An earlier post looked at total legal spending as a percentage of data found by the 1993 Law Department Spending Survey of Price Waterhouse and its successor, the 2007 Law Department Survey of Hildebrandt (See my post of Dec.5, 2007.).

Also noteworthy are the stability of other basic metrics over the 14-year period. In 1992, the median figure for total legal spending (TLS) as a percent of revenues was 0.40 percent (See my post of Jan.18, 2007 on lawyers per billion of revenue across industries.). Fourteen years later, that figure had barely budged, at 0.44 percent.

Outside counsel spending as a percent of revenues shifted slightly, from 0.21 to 0.19 percent, while total inside legal spending dipped a tiny amount, 0.14 percent to 0.13 percent.
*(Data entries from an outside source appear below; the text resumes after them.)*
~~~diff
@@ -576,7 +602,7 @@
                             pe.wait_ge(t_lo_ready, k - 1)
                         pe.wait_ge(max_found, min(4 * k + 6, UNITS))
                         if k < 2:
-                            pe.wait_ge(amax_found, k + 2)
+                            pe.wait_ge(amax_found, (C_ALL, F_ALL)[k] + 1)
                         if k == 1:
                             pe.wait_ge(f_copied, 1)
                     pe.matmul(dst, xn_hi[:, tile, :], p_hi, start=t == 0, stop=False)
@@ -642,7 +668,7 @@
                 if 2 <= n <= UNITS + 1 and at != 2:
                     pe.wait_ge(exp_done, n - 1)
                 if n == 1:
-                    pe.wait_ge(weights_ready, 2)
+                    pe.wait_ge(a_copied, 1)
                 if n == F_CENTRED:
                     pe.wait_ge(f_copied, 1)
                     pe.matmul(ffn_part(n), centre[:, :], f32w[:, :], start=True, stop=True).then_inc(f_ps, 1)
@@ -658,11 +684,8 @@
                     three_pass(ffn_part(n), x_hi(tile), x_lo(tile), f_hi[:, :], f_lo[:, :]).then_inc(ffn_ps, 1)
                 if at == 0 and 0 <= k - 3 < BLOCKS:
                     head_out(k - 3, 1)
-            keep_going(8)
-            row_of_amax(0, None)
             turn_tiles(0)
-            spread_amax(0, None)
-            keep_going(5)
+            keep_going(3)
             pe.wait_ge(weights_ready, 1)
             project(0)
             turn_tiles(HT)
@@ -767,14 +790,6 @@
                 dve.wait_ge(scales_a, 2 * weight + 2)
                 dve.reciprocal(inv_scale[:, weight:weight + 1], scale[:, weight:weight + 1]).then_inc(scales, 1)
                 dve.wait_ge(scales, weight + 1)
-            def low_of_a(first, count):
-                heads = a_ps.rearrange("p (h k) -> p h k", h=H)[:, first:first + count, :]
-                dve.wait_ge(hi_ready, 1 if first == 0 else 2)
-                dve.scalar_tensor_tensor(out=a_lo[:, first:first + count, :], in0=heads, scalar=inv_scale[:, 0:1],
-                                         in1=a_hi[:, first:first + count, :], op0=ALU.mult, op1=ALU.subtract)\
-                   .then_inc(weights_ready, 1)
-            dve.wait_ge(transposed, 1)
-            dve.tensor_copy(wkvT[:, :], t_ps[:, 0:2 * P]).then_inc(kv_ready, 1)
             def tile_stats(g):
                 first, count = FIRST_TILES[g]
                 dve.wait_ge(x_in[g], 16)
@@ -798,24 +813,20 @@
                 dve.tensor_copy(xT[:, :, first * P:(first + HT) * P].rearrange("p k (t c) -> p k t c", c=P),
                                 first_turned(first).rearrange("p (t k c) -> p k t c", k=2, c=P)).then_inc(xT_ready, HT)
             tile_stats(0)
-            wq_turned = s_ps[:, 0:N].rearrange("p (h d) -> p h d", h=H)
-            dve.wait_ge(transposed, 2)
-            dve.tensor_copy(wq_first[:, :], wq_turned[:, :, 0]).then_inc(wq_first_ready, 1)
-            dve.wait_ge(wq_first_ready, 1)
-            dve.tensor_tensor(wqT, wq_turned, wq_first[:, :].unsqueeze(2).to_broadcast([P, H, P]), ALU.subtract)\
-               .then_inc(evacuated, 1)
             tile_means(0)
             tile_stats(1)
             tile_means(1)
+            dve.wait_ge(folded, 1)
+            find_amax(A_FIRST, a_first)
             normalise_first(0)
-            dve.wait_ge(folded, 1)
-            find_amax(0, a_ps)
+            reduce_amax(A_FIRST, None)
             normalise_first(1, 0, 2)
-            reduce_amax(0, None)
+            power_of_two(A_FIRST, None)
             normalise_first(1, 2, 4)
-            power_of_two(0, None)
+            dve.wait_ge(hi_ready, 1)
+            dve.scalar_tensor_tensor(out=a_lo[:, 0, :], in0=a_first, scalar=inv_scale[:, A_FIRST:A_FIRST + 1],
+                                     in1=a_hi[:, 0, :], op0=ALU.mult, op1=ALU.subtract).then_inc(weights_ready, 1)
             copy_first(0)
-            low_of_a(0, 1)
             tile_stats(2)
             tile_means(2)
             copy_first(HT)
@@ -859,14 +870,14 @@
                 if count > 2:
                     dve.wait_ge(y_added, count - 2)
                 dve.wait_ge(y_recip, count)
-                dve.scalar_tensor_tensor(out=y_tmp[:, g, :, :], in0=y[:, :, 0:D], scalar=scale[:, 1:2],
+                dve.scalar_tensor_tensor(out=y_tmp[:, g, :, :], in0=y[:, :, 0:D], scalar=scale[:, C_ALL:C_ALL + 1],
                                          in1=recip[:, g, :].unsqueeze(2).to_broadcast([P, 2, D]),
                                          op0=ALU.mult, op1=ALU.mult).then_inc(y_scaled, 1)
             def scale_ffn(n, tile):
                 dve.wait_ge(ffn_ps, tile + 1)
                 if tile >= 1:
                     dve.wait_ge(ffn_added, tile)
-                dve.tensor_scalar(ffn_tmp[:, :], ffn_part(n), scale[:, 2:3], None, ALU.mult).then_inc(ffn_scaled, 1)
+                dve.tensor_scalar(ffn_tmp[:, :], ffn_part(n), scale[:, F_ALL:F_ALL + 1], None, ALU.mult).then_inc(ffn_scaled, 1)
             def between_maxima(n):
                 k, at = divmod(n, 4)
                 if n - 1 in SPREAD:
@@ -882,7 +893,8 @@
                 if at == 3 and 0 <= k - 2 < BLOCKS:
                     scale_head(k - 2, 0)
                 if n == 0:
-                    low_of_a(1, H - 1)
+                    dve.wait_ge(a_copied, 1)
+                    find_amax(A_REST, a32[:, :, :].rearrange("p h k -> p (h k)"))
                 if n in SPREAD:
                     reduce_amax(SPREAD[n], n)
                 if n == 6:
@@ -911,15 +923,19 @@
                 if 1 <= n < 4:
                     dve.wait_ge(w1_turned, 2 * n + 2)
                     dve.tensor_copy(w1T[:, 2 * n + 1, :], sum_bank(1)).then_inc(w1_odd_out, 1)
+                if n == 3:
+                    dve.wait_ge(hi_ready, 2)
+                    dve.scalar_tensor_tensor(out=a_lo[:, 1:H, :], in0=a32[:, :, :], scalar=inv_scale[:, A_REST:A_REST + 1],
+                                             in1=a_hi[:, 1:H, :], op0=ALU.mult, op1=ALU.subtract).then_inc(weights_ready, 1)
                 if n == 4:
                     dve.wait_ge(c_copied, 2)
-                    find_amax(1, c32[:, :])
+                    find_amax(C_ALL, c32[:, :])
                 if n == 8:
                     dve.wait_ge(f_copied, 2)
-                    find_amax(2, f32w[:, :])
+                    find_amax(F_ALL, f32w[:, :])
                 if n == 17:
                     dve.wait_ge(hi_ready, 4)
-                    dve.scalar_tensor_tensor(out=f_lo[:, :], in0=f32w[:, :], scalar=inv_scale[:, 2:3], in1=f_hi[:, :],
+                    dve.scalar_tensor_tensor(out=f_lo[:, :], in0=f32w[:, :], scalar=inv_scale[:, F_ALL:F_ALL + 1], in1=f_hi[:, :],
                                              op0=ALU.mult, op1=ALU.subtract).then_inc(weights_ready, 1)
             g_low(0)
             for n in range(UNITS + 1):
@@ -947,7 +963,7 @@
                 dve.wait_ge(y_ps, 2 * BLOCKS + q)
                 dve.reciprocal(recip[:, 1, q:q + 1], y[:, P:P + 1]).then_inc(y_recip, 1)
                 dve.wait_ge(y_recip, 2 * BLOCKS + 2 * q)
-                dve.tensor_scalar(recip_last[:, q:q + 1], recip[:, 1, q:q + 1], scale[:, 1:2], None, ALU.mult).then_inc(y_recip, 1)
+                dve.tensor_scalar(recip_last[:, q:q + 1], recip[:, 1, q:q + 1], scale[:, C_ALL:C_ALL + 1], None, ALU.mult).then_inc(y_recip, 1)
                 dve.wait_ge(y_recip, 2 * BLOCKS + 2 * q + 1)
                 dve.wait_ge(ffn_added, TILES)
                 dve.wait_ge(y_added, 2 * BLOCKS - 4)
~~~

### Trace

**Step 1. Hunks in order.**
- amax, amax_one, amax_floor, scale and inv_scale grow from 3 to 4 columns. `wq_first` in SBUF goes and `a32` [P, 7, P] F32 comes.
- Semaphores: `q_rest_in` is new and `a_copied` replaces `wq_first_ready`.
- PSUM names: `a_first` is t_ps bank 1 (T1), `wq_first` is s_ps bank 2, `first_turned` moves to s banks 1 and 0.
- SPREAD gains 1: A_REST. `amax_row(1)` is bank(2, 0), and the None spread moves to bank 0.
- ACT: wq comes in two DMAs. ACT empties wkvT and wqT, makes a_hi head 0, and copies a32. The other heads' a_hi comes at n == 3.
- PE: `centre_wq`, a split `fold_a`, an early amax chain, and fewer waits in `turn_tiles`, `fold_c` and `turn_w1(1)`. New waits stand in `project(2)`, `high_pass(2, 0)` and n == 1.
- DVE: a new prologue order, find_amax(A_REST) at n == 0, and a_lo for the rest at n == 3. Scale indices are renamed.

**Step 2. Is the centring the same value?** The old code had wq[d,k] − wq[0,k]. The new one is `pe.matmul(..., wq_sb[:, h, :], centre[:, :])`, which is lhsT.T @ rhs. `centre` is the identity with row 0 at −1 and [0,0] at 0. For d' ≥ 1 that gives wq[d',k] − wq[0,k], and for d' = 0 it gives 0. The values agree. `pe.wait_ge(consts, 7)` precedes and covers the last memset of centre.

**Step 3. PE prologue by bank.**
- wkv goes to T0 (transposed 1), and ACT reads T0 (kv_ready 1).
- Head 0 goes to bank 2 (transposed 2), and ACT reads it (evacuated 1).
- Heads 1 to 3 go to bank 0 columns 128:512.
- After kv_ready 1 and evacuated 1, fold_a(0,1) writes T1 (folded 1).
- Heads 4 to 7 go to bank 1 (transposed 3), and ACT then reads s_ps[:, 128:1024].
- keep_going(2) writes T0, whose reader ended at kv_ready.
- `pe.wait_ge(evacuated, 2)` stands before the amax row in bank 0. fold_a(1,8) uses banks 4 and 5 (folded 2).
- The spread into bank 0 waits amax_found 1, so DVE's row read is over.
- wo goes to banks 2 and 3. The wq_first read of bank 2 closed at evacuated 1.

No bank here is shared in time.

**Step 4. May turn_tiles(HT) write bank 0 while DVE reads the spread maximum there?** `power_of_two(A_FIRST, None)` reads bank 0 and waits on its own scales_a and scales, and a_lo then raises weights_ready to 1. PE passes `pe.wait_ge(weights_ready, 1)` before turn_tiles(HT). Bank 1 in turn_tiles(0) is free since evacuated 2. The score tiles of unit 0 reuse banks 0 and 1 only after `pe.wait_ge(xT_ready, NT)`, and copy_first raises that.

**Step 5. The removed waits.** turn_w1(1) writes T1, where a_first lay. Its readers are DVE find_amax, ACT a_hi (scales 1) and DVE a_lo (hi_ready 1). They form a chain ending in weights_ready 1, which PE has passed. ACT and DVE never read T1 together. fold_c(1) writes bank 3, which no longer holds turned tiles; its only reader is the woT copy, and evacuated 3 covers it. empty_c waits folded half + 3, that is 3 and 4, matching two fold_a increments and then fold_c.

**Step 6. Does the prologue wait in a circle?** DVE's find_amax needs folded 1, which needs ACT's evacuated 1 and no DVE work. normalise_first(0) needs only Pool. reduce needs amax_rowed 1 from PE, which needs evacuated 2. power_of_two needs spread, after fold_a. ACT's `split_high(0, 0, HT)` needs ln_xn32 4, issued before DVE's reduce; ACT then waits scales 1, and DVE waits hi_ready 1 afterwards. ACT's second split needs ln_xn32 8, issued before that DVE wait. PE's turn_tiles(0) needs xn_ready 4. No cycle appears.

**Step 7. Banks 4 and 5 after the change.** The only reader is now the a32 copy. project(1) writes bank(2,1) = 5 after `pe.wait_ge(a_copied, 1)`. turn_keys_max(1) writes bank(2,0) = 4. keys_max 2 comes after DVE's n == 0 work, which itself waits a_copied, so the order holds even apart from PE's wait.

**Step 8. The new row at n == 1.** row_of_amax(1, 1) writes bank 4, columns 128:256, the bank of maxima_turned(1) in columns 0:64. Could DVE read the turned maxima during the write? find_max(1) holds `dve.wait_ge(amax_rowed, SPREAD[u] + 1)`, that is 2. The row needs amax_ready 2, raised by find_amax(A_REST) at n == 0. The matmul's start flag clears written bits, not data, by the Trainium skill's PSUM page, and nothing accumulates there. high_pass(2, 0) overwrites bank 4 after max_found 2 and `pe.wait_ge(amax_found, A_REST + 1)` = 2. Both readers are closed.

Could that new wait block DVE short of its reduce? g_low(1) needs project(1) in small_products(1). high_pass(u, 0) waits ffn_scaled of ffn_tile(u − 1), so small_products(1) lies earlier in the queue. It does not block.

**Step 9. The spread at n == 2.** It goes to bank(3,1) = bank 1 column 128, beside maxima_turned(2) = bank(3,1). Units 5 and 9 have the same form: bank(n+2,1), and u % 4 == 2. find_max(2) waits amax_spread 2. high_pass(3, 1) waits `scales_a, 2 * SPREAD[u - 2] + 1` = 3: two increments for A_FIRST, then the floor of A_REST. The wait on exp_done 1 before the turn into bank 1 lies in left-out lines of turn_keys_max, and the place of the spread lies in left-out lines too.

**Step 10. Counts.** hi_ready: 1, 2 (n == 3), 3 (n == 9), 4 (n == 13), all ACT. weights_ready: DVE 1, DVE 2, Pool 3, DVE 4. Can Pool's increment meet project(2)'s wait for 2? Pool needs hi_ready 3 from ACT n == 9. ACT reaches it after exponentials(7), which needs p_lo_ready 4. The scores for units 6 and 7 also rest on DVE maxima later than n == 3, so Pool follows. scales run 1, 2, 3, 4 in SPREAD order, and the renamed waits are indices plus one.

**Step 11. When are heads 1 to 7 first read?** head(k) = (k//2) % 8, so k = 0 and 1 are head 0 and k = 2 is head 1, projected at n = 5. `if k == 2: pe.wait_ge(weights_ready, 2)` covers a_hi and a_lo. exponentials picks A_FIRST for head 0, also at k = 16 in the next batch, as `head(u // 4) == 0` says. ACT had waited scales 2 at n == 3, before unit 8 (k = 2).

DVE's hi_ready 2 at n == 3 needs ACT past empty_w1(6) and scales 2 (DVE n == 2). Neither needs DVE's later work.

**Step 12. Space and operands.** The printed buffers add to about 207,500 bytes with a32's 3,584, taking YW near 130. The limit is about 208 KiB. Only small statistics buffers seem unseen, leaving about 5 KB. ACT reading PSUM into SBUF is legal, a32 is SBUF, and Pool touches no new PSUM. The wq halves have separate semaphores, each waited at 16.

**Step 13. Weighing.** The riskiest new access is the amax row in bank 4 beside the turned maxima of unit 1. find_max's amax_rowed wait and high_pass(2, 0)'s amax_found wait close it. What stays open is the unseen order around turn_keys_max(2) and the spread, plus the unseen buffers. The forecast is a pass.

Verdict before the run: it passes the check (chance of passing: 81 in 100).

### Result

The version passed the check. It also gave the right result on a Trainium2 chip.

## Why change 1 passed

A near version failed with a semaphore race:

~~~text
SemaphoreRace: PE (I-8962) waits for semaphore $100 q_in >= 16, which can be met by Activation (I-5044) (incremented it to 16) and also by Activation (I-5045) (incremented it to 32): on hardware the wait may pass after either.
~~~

Given the number of departments in the two surveys, neither the TLS nudge upward nor the components’ minor adjustments is likely to be statistically significant (See my post of June 19, 2006 on statistical significance.).

If the shift of spending from outside to inside is legitimate, not a statistical artifact, two observations find support. Despite all the wailing about outside counsel fees and billing practices, law departments have whittled down their painful consequences. Second, this data suggests that over this period of years, law departments have bulked up in-house as compared to spent outside.